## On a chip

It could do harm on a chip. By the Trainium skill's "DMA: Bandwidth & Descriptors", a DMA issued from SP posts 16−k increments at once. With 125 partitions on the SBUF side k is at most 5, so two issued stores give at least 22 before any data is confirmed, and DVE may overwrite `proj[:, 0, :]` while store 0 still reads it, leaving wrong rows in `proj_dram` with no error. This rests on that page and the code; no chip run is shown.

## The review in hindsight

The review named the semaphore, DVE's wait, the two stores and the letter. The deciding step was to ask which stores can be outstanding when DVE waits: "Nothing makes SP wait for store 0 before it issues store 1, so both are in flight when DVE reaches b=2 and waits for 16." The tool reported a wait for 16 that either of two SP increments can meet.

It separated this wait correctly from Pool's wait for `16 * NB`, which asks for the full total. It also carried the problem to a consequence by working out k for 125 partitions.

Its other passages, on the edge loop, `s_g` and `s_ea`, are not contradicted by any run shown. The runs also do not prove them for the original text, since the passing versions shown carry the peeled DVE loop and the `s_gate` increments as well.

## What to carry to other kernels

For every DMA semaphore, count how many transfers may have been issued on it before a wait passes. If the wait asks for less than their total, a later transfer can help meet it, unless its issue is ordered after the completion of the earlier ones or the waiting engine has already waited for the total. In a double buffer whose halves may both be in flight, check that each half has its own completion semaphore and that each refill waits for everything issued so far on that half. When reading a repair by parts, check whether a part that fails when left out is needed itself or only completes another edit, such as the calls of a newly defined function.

▸ **Problem to work on**
The expected answer is each line of the records above that includes the string "review".

▸ **Solution below**
## The review in hindsight
The review named the semaphore, DVE's wait, the two stores and the letter. The deciding step was to ask which stores can be outstanding when DVE waits: "Nothing makes SP wait for store 0 before it issues store 1, so both are in flight when DVE reaches b=2 and waits for 16." The tool reported a wait for 16 that either of two SP increments can meet.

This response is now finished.